A lifelong fan of the Buffalo Bills football team, Russert often closed Sunday broadcasts during the football season with a statement of encouragement for the franchise. The team released a statement on the day of his death, saying that listening to Russert's "Go Bills" exhortation was part of their Sunday morning game preparation. He once prayed publicly on the show with his father when the Bills were going for the Super Bowl for the fourth consecutive time before Super Bowl XXVIII. On July 23, 2008, U.S. Route 20A leading to the Bills' Ralph Wilson Stadium in Orchard Park, New York was renamed the "Timothy J. Russert Highway".

Russert was also a Buffalo Sabres fan and appeared on an episode of Meet the Press next to the Stanley Cup during a Sabres playoff run. While his son was attending Boston College, he often ended Meet the Press with a mention of the success of various Boston College sports teams.

While a student at the Cleveland–Marshall College of Law, Russert attended Ten Cent Beer Night, a promotion by the Cleveland Indians which ended in a riot at the stadium. "I went with $2 in my pocket," he recalled. "You do the math."

==Author==
In 2004 Russert penned a best-selling autobiography, Big Russ and Me, which chronicled his life growing up in the predominantly Irish-American working-class neighborhood of South Buffalo and his education at Canisius High School. Russert's father Timothy Joseph Russert, "Big Russ", was a World War II veteran who held down two jobs after the war, emphasized the importance of maintaining strong family values, the reverence of faith, and never taking a short cut to reach a goal. Russert claimed to have received over 60,000 letters from people in response to the book, detailing their own experiences with their fathers. He released Wisdom of Our Fathers: Lessons and Letters from Daughters and Sons in 2005, a collection of some of these letters. This book also became a best-seller.

==Cameo television appearance==
Russert made a cameo appearance in 1995 on the critically acclaimed police drama, Homicide: Life on the Street. He played the cousin of fictional Baltimore homicide detective Megan Russert.

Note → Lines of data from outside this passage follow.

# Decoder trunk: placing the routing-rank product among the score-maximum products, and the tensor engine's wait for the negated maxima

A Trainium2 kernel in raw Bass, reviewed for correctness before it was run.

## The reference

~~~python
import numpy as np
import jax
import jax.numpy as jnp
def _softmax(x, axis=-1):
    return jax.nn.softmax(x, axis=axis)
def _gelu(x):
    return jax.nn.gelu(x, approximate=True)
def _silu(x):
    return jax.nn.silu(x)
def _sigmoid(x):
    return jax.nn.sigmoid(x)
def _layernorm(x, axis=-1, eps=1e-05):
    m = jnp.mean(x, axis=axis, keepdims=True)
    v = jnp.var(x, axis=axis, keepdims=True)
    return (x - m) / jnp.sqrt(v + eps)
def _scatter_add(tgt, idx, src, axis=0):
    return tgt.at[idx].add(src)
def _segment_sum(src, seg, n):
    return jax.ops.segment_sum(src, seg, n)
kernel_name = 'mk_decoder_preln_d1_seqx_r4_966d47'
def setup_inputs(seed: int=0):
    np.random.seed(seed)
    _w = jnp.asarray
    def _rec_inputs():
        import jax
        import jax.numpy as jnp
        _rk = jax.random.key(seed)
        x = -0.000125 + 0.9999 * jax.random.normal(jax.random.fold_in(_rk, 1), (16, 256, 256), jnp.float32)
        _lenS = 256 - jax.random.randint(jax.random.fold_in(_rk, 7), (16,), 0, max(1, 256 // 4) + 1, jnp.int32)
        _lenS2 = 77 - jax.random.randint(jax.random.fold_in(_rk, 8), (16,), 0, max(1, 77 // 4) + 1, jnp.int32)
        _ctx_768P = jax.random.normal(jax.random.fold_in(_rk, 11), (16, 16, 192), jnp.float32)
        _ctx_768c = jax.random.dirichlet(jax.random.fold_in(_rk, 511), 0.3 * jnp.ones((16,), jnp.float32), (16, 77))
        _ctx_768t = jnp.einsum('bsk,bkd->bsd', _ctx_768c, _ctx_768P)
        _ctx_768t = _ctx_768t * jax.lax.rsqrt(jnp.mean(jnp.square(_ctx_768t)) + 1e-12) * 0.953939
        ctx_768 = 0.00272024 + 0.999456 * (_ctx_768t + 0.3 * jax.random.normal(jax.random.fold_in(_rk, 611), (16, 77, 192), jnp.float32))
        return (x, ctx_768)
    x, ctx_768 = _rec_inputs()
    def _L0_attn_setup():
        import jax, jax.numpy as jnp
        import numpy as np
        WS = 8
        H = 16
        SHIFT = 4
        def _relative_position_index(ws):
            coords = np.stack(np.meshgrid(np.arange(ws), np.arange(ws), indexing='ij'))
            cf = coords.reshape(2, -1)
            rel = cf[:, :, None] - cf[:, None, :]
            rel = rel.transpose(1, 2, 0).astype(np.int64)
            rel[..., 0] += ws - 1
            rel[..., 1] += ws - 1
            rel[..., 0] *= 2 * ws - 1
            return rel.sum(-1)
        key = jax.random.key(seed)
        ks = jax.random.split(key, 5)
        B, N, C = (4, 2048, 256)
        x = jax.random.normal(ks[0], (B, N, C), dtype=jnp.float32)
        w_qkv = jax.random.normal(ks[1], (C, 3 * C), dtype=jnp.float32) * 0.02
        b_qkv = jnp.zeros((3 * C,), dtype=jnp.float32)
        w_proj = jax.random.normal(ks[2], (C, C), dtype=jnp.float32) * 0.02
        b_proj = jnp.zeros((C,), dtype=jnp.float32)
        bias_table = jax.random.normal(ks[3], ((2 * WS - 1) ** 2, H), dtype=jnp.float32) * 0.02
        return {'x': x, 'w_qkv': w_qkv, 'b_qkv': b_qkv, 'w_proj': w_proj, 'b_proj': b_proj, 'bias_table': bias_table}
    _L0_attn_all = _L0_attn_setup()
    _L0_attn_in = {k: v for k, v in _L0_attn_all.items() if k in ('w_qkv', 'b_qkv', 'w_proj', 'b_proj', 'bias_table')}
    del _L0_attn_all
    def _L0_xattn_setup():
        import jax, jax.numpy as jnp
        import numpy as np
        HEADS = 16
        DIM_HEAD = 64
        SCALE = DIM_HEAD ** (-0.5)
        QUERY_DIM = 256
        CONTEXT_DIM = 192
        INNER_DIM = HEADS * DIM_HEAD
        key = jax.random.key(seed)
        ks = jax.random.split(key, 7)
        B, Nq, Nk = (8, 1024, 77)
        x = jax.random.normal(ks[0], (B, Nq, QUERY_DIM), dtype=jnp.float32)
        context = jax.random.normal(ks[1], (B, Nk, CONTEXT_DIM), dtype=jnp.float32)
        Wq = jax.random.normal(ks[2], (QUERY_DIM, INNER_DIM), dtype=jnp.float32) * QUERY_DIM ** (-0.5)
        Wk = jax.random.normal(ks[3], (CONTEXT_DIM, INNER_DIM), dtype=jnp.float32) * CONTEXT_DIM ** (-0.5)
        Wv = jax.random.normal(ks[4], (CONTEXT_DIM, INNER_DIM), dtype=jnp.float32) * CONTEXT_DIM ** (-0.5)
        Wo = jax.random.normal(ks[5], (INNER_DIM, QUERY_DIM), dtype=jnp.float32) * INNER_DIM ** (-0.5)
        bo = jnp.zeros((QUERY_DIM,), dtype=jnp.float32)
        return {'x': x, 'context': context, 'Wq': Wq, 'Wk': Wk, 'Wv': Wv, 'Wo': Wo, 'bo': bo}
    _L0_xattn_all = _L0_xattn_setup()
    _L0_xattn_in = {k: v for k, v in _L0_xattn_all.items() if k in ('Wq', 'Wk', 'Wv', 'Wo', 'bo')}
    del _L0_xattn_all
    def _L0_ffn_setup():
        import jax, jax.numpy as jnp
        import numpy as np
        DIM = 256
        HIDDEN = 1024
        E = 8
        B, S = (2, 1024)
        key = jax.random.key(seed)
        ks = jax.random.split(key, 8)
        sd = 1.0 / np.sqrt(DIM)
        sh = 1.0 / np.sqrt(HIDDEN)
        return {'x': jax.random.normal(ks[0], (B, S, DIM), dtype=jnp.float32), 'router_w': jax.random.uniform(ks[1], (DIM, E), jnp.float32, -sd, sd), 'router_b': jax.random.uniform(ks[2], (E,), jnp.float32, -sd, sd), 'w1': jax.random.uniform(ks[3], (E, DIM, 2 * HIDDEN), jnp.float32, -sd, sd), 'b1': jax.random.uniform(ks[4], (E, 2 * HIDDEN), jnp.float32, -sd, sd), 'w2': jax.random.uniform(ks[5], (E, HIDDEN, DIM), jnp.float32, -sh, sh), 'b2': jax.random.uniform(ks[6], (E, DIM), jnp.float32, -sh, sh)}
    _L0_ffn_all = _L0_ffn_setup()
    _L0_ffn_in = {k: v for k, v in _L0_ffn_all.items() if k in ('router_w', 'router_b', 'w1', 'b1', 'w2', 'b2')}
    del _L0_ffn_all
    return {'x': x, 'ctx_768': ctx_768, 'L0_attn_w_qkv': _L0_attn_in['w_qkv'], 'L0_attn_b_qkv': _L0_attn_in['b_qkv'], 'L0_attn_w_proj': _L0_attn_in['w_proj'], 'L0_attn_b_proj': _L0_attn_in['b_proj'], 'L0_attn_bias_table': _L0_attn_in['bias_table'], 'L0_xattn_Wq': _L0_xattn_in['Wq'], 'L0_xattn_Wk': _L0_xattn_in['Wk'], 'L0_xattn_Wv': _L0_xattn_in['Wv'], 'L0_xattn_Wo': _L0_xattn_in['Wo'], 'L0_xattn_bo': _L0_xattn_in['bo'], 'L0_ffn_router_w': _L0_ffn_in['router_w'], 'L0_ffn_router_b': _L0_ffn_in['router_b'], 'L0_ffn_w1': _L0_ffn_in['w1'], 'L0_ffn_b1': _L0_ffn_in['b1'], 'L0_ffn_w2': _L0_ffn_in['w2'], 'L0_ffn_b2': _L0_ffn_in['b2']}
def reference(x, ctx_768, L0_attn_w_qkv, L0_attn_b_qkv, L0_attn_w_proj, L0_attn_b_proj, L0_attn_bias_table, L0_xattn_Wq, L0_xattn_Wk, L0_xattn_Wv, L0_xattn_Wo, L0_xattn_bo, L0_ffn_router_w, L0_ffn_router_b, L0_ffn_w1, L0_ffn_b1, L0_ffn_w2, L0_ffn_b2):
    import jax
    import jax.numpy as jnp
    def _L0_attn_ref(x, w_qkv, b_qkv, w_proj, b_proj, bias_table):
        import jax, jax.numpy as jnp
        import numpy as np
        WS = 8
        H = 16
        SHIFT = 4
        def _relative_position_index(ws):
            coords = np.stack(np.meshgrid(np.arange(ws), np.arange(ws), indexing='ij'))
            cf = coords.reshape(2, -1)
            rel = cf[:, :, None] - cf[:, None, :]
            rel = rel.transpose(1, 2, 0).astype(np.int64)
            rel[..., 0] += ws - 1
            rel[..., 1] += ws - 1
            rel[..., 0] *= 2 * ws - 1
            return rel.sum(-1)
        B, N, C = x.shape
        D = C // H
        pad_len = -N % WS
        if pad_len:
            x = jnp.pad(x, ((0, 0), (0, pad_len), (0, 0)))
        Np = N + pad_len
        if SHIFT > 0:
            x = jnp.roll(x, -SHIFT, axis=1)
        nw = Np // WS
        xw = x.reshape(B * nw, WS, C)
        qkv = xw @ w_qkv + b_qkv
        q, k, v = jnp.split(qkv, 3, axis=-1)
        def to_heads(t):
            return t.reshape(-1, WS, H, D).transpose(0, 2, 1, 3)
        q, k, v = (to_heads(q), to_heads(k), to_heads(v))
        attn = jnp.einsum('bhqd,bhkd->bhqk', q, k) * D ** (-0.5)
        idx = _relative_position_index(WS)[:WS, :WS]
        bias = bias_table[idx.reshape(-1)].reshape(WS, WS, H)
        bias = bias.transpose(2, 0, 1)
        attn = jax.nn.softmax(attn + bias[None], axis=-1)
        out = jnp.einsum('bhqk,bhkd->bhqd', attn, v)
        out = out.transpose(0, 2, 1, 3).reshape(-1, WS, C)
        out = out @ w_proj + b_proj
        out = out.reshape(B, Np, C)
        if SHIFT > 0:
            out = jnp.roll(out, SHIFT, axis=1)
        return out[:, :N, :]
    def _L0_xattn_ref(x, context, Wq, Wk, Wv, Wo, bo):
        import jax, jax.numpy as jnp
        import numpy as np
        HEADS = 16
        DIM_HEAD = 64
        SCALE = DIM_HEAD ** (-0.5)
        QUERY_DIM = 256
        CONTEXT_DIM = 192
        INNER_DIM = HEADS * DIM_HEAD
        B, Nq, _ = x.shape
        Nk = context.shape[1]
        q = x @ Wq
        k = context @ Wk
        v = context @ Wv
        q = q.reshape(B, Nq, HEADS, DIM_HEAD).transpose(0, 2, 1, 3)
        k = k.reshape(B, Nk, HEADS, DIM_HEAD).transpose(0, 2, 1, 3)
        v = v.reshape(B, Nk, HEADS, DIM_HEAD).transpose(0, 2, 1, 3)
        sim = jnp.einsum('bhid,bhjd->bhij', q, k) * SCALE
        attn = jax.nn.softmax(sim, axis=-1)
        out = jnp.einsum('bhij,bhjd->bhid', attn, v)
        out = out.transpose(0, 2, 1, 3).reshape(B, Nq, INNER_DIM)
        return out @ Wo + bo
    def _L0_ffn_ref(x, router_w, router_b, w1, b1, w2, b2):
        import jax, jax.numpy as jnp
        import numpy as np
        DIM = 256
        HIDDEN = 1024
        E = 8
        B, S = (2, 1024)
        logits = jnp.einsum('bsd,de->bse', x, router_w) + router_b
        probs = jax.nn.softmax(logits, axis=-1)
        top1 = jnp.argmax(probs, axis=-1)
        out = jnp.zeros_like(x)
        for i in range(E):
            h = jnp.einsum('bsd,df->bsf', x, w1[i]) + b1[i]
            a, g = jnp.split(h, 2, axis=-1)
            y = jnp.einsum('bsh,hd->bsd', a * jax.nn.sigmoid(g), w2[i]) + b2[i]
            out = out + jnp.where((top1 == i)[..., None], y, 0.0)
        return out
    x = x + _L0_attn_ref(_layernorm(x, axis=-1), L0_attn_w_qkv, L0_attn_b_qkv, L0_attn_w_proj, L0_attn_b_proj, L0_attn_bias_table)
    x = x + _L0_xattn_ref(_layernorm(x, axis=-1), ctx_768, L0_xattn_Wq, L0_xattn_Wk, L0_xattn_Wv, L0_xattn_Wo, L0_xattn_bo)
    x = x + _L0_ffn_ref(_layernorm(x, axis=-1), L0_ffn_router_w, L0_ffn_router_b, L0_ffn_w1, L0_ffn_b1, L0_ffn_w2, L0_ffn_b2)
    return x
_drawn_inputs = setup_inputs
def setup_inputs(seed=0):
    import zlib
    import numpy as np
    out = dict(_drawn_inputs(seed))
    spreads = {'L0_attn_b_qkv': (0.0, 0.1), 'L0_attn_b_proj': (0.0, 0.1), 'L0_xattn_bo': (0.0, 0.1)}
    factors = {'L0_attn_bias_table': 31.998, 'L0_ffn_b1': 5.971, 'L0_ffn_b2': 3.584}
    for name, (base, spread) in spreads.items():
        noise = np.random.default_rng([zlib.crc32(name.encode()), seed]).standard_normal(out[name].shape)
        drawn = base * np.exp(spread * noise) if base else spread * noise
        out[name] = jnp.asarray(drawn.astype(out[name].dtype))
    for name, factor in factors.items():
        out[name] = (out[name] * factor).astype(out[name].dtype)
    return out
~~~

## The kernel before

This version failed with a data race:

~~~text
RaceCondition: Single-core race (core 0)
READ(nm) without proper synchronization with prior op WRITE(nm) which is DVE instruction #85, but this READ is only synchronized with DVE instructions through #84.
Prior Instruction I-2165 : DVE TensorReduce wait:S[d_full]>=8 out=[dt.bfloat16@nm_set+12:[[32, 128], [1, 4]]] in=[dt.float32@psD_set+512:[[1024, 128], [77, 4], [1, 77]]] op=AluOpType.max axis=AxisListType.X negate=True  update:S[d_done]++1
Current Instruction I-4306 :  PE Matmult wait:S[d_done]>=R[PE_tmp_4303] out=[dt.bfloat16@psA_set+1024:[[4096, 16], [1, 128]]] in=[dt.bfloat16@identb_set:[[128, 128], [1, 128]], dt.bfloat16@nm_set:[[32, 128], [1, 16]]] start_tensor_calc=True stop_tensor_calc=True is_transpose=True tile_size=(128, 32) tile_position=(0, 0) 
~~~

He was mentioned by name again on the show in 1996, when it was said that he had introduced his "cousin" to a French diplomat, with whom she then went abroad. Homicide executive producer Tom Fontana attended the same Buffalo high school as Russert.

==Awards==
During his career, Russert received 48 honorary doctorates and won several awards for excellence in journalism:
- Paul White Award from the Radio-Television News Directors Association (2009),
- John Peter Zenger Freedom of the Press Award
- American Legion Journalism Award
- Veterans of Foreign Wars News Media Award,
- Congressional Medal of Honor Society Journalism Award
- Allen H. Neuharth Award for Excellence in Journalism
- David Brinkley Award for Excellence in Communication
- Catholic Academy for Communication's Gabriel Award
- 2005 Emmy Award for coverage of the funeral of former President Ronald Reagan.
- 2005 Golden Plate Award of the American Academy of Achievement presented by Awards Council member Michael Bloomberg.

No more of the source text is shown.